I came back into the living room area. "She must
have had light bills, phone bills.

Nino ignored me and began futzing with the lens
again. I walked over to a sectional corner piece and sat down.

Nino said, "You just about done here?"

When I didn’t answer him, he looked up. "Man?"

"I was just thinking."

"About what?"

"Teri, this apartment. Seems kind of an empty
place to call home, and even this she paid for in kind."

Nino’s face contorted for just a moment, then
resolved. " ‘In kind.' You mean by hooking, right?"

"That’s what I meant."

"Look, let me tell you one thing, okay? The
Angel, she never hook in here, not even for the dentist. She do him,
she do him out in the ’burbs, his last appointment for the day. She
keep this place outta the fucken life, man. This the best place she
ever live, but it still like her tunnel."

"Her tunnel?"

"Yeah. Like in the Nam. The fucken dinks, man,
they knew those tunnels were safe. We could chase ’em around all we
wanted on top, ’cause we own the air. But they get too pressed,
they just drop down a hole and they knew we couldn’t get ’em."

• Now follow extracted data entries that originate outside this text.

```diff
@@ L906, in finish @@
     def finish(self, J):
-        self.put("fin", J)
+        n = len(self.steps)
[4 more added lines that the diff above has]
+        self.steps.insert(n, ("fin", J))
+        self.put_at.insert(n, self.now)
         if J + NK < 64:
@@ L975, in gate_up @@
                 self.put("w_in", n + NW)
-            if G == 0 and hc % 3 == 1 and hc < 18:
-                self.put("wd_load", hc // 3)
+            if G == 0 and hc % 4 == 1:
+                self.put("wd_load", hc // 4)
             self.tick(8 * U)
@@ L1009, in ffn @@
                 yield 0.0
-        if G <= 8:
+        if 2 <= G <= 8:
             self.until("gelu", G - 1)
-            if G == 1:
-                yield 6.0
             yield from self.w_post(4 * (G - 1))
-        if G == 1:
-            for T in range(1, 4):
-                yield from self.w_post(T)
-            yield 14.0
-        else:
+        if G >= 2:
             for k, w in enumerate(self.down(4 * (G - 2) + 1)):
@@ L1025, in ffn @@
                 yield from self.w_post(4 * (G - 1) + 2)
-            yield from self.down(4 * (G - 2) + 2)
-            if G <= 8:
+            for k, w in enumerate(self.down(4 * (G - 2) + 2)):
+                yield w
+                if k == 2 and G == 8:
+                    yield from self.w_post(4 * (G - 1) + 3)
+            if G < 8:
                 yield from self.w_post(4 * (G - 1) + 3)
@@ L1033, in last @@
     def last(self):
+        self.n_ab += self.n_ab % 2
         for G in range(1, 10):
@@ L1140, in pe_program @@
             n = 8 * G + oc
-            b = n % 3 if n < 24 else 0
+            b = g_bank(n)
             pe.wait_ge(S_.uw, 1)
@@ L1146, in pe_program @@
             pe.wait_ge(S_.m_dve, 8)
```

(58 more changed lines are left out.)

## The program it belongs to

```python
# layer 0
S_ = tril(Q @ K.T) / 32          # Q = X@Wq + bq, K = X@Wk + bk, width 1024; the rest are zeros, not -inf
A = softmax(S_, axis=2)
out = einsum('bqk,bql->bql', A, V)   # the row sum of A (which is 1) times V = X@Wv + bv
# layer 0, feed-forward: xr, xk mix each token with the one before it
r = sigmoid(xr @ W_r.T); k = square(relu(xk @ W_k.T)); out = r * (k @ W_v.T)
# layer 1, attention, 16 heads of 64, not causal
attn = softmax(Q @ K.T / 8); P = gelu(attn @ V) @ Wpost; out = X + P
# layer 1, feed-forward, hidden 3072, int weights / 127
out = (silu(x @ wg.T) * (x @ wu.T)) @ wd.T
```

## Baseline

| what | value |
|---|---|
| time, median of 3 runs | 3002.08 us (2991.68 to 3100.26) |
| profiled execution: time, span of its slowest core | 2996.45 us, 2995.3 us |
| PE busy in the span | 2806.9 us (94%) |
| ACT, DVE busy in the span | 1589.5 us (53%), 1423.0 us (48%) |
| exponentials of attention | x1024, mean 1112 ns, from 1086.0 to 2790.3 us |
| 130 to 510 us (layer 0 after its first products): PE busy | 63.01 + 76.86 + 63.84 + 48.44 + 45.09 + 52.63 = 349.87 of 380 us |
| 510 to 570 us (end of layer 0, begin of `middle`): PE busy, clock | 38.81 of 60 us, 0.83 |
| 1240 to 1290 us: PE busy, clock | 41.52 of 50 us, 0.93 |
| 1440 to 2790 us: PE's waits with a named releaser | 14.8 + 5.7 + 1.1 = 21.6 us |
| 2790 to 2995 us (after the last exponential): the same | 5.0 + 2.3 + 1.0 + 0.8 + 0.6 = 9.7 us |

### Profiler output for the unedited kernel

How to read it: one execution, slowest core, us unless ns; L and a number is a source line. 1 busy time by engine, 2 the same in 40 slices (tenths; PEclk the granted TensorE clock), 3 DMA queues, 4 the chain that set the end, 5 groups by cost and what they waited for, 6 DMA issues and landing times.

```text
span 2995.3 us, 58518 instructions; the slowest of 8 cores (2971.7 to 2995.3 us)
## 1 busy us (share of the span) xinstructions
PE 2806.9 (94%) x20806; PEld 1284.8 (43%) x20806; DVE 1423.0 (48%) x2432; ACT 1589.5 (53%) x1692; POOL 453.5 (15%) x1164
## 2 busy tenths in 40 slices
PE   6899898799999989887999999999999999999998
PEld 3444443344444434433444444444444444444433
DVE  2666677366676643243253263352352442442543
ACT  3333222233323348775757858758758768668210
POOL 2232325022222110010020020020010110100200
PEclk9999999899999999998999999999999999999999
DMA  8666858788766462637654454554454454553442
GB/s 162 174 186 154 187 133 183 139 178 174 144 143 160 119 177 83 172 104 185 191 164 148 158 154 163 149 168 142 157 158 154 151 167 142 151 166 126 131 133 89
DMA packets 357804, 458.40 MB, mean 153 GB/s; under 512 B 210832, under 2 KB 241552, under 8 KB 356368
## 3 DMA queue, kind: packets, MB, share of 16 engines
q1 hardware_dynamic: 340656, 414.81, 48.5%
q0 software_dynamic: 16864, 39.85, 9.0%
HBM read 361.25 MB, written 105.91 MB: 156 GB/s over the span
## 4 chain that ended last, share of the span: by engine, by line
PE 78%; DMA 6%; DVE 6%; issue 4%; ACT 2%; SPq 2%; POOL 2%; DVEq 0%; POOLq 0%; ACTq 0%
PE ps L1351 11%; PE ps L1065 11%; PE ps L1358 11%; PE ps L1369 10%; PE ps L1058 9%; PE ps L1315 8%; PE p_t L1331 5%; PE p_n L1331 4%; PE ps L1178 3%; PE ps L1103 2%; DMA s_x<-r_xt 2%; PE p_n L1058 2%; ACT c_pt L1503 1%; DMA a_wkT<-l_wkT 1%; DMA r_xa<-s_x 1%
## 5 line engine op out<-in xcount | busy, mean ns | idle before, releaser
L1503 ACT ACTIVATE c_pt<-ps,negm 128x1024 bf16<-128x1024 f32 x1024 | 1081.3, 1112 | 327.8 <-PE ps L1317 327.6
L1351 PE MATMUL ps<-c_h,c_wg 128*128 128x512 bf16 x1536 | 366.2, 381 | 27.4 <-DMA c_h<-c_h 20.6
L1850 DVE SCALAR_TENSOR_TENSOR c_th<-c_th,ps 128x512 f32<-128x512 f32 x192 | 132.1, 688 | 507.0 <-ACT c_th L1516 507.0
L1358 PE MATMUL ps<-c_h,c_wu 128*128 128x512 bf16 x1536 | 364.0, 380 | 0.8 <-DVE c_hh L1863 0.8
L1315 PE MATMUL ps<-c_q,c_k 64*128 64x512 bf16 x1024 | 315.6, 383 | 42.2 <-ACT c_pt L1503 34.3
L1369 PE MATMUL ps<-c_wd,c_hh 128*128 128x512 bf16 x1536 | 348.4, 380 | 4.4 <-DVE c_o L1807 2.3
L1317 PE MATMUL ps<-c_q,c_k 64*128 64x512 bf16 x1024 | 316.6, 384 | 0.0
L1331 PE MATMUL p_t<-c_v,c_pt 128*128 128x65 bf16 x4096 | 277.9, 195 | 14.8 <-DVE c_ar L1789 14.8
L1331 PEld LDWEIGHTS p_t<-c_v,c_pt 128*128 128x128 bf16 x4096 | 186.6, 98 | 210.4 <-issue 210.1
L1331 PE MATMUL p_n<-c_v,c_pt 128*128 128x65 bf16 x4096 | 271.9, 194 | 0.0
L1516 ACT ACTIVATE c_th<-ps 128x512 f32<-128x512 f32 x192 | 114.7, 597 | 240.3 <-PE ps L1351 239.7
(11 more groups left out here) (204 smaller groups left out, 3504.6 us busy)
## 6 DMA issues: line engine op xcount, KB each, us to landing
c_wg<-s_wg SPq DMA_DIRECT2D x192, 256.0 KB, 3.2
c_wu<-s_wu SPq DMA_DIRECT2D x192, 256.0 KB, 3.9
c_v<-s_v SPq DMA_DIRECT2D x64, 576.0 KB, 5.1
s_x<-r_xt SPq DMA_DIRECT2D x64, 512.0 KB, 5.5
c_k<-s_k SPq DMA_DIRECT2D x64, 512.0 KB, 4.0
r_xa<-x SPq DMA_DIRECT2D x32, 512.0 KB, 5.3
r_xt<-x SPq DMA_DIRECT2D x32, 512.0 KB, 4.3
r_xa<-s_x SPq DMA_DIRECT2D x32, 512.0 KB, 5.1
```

He shook his fist at the picture window. "You
think living space cost a lot down here, with the harbor and the
marketplace and all? Shit, nothing cost more than those tunnels, man.
They sweat and they dig and they got little bugs eating them and they
die to make them tunnels and make ’em safe, and space was a
pre-mi-um item. Most of the fuckers didn’t have a change of fucken
clothes, man, but they bring what they had into the tunnel."

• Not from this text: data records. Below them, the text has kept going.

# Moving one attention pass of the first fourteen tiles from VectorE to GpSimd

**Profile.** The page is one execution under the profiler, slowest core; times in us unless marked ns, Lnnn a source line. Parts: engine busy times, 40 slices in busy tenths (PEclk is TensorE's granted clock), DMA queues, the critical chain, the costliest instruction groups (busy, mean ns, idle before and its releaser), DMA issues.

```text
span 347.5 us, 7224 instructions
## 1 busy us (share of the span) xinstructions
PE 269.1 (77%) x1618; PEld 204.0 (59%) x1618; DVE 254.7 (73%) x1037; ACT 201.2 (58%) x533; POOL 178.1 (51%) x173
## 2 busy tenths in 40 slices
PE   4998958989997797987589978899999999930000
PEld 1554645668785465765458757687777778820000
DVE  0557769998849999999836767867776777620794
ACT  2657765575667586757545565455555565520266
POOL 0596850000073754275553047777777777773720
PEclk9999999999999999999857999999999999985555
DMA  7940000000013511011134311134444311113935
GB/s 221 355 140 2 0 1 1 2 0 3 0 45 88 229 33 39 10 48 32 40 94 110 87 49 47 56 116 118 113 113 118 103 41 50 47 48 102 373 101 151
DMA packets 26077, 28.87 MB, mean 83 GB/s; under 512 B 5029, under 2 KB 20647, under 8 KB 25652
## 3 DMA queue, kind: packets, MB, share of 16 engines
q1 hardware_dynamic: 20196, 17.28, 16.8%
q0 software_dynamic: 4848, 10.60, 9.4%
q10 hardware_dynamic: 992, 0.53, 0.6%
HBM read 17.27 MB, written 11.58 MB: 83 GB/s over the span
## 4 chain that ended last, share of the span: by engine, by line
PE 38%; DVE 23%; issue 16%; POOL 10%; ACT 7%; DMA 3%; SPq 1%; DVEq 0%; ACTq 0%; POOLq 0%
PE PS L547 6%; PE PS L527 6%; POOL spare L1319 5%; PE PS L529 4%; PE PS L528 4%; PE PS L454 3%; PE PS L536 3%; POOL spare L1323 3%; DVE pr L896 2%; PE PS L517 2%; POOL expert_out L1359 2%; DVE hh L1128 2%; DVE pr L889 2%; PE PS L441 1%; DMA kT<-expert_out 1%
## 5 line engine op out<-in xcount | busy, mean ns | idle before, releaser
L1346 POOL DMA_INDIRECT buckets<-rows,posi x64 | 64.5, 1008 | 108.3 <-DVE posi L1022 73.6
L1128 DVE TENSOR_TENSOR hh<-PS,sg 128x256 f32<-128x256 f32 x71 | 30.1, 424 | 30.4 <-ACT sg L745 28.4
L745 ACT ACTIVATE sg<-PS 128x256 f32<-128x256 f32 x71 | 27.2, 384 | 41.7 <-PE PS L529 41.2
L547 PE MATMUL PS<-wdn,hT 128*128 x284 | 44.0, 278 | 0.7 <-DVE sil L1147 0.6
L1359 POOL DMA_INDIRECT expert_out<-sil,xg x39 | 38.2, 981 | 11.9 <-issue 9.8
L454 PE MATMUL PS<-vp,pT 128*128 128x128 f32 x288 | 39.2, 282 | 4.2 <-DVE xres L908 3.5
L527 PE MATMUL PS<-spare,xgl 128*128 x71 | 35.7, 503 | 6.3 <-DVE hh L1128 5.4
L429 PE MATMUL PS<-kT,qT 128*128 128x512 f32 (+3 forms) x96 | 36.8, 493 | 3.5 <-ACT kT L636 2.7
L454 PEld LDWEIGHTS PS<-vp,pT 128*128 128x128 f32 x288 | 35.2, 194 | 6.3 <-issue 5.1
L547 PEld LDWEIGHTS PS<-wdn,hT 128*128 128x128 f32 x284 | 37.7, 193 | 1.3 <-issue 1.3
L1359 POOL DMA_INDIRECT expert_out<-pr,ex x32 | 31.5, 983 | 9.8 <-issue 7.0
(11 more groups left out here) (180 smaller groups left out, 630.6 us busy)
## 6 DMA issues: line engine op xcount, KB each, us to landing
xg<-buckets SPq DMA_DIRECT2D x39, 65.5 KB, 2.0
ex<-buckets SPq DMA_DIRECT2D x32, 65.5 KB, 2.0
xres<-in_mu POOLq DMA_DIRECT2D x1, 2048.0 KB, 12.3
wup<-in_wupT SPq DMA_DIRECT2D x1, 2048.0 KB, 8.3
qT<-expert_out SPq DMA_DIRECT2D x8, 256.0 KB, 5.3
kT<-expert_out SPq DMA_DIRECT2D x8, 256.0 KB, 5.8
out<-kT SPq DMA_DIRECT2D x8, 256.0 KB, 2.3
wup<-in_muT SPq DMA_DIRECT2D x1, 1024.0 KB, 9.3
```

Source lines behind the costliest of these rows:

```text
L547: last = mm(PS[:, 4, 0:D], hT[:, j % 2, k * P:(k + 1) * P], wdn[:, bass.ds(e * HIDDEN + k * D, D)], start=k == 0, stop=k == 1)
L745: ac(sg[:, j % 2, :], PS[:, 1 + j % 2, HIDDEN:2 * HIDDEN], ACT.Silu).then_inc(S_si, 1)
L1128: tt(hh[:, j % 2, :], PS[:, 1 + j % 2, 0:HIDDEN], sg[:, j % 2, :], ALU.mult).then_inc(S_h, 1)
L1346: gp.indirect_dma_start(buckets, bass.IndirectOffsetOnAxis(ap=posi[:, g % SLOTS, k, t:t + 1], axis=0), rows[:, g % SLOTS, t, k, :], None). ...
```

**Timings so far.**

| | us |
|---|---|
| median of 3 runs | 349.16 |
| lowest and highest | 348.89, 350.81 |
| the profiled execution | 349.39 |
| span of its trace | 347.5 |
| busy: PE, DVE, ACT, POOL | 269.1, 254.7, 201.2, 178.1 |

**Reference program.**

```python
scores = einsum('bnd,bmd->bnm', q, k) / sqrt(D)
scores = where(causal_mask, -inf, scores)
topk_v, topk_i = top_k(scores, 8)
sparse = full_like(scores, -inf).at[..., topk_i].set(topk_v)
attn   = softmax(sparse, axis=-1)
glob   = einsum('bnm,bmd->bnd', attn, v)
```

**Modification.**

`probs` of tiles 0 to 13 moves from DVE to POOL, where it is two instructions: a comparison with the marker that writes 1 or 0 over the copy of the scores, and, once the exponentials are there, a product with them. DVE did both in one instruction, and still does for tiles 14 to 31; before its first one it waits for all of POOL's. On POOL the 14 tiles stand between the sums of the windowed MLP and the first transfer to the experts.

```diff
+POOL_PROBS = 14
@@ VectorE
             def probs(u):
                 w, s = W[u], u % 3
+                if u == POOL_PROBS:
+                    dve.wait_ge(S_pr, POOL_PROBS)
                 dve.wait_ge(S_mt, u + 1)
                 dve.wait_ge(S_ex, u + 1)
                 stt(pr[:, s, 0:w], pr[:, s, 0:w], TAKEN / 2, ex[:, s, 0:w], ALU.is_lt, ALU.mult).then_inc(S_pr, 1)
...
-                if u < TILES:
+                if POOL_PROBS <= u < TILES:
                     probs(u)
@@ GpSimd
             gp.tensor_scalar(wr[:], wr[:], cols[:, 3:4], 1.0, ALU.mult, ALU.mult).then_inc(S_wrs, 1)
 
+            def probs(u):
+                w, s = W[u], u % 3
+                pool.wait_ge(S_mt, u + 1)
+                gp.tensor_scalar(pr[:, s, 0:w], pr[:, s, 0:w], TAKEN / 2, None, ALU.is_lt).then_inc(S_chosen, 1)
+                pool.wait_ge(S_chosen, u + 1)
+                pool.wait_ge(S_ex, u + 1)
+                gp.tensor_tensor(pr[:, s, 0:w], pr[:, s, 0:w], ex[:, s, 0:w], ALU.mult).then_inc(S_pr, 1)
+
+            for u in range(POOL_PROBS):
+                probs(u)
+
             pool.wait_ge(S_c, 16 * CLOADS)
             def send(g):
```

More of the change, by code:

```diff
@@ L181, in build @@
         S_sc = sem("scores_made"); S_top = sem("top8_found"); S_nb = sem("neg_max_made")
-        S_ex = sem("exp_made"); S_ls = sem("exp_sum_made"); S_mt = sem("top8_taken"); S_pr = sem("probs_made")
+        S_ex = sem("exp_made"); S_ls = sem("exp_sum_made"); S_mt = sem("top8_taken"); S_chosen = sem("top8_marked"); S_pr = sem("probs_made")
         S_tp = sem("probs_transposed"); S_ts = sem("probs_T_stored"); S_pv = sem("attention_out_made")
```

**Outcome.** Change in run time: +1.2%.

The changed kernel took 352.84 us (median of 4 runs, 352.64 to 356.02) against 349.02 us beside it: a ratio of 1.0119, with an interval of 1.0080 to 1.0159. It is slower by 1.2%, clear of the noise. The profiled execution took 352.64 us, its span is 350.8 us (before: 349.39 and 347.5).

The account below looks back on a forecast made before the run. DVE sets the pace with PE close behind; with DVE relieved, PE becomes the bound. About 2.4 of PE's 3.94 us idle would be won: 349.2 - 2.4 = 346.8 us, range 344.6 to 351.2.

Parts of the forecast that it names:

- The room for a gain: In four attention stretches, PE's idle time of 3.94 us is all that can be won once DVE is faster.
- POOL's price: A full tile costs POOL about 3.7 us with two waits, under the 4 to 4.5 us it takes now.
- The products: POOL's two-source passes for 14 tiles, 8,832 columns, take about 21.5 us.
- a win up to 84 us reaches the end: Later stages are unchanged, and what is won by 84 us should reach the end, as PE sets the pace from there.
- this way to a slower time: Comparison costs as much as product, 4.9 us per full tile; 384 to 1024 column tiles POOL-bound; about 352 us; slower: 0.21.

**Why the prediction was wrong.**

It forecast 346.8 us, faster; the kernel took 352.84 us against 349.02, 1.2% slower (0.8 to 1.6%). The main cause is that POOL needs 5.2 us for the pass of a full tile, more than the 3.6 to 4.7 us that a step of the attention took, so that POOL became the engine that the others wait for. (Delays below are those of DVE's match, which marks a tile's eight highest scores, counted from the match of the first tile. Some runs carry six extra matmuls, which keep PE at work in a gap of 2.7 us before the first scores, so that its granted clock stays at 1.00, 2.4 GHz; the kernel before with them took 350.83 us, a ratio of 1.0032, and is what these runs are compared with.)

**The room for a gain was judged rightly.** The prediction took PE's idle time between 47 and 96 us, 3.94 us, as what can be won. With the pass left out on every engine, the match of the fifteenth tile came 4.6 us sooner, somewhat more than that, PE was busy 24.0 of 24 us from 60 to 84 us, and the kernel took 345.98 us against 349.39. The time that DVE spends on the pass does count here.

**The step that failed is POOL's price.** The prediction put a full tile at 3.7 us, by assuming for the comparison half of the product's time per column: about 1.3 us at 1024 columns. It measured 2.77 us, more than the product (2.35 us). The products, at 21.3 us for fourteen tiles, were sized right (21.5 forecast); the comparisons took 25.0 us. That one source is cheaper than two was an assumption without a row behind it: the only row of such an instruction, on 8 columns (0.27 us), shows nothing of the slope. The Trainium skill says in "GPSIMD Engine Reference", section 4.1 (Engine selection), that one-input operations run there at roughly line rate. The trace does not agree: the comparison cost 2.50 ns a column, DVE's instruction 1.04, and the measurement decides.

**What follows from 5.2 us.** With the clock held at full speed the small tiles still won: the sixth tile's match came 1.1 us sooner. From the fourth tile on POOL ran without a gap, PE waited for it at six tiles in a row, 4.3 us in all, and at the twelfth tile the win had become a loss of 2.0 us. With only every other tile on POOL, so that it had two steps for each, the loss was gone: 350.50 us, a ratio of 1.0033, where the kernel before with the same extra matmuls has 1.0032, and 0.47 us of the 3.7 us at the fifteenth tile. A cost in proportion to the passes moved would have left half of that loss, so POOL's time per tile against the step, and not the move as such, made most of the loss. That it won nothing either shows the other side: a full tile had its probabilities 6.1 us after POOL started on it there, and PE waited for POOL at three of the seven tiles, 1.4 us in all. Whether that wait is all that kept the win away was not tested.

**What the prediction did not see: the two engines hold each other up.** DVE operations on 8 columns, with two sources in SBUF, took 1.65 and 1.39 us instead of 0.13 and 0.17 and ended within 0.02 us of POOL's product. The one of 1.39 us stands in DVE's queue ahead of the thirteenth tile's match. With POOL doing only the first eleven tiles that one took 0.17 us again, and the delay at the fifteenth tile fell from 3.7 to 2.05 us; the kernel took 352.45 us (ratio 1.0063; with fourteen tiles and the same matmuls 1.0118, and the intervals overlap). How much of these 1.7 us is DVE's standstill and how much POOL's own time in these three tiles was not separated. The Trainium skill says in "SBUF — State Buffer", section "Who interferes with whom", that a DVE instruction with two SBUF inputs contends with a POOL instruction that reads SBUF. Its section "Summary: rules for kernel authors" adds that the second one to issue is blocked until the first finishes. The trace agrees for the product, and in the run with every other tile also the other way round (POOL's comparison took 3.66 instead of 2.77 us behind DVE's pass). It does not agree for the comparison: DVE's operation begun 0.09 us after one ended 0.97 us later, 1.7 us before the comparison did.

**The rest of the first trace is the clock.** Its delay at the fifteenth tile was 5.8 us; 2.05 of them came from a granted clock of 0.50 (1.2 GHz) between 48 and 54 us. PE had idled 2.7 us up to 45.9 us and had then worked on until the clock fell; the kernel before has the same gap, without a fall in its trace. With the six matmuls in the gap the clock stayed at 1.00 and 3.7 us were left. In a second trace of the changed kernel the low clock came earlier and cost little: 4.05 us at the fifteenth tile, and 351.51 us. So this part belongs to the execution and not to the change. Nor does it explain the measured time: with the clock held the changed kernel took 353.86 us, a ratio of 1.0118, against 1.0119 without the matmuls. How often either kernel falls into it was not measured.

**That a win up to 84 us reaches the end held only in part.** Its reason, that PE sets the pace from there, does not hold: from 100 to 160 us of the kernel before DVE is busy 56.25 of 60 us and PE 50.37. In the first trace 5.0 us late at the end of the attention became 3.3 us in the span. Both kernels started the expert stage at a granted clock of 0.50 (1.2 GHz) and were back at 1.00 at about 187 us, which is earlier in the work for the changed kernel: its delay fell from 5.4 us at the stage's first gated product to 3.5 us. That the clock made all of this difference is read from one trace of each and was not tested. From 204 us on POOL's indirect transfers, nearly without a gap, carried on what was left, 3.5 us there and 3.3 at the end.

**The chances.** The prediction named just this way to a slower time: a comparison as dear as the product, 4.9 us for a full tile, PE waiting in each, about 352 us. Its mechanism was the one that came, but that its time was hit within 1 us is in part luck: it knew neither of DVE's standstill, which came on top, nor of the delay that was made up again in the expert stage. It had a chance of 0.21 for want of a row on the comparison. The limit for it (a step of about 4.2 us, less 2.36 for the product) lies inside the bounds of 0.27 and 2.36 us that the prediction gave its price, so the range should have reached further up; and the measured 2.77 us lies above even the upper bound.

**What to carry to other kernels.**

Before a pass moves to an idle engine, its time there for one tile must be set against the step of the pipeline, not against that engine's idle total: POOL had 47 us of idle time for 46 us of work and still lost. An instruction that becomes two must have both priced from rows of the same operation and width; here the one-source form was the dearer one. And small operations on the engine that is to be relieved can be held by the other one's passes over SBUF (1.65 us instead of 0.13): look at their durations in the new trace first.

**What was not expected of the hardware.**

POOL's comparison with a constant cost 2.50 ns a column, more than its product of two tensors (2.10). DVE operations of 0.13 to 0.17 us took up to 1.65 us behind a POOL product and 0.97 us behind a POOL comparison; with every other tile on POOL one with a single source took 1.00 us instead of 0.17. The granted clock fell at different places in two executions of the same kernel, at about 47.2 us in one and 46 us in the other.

Nino gulped and talked faster. "Times you go
into a tunnel, and you don’t hear nothing but you own heart
beating, you know it’s a cold fucken hole, but you can’t take the
chance. So you go slow, and maybe you find where they sleep and their
shit. Their personal shit, I mean. And it’s like maybe one book in
dink writing, and a piece of junk jewelry, and a picture. A photo
like of their family, all blur ’cause the camera cheap. And all
dirty and cracked and mildewed, too, ’cause the tunnel do that to
everything. And you hold this fucken photo in you hand, and you sit
there like a fucken dummy with you light on it, like you was in a
museum staring at the Mona Lisa or something. And you know that
fucken dink weigh less than most dogs we got over here and eat a fuck
of a lot worse and the only thing that dink fight for is the tunnel
you in and the memory he got someplace of the family in that photo
that probably got all shot to shit before you even in-country. And
you know that dink just like you, man, only he ain’t going home
after no three hundred sixty-five days. And you hold that fucken
photo, and you start to cry. You cry like you was a little baby and
mama’s tits all dried up, because you hate the little fuckers so
much but you see why you ain’t gonna beat ’em, not up on top
where we trying to fight ’em."

Nino looked hard at me, a look I hadn’t seen since
I climbed gratefully on the plane that took me back to The World.
"Well, this here was Teri’s tunnel, man. This was where she
hide from the rest of us. And now you gone through her shit and know
all about her. And now you gonna find the motherfucken turd who did
her, and you gonna tell me, and then I square things all ’round."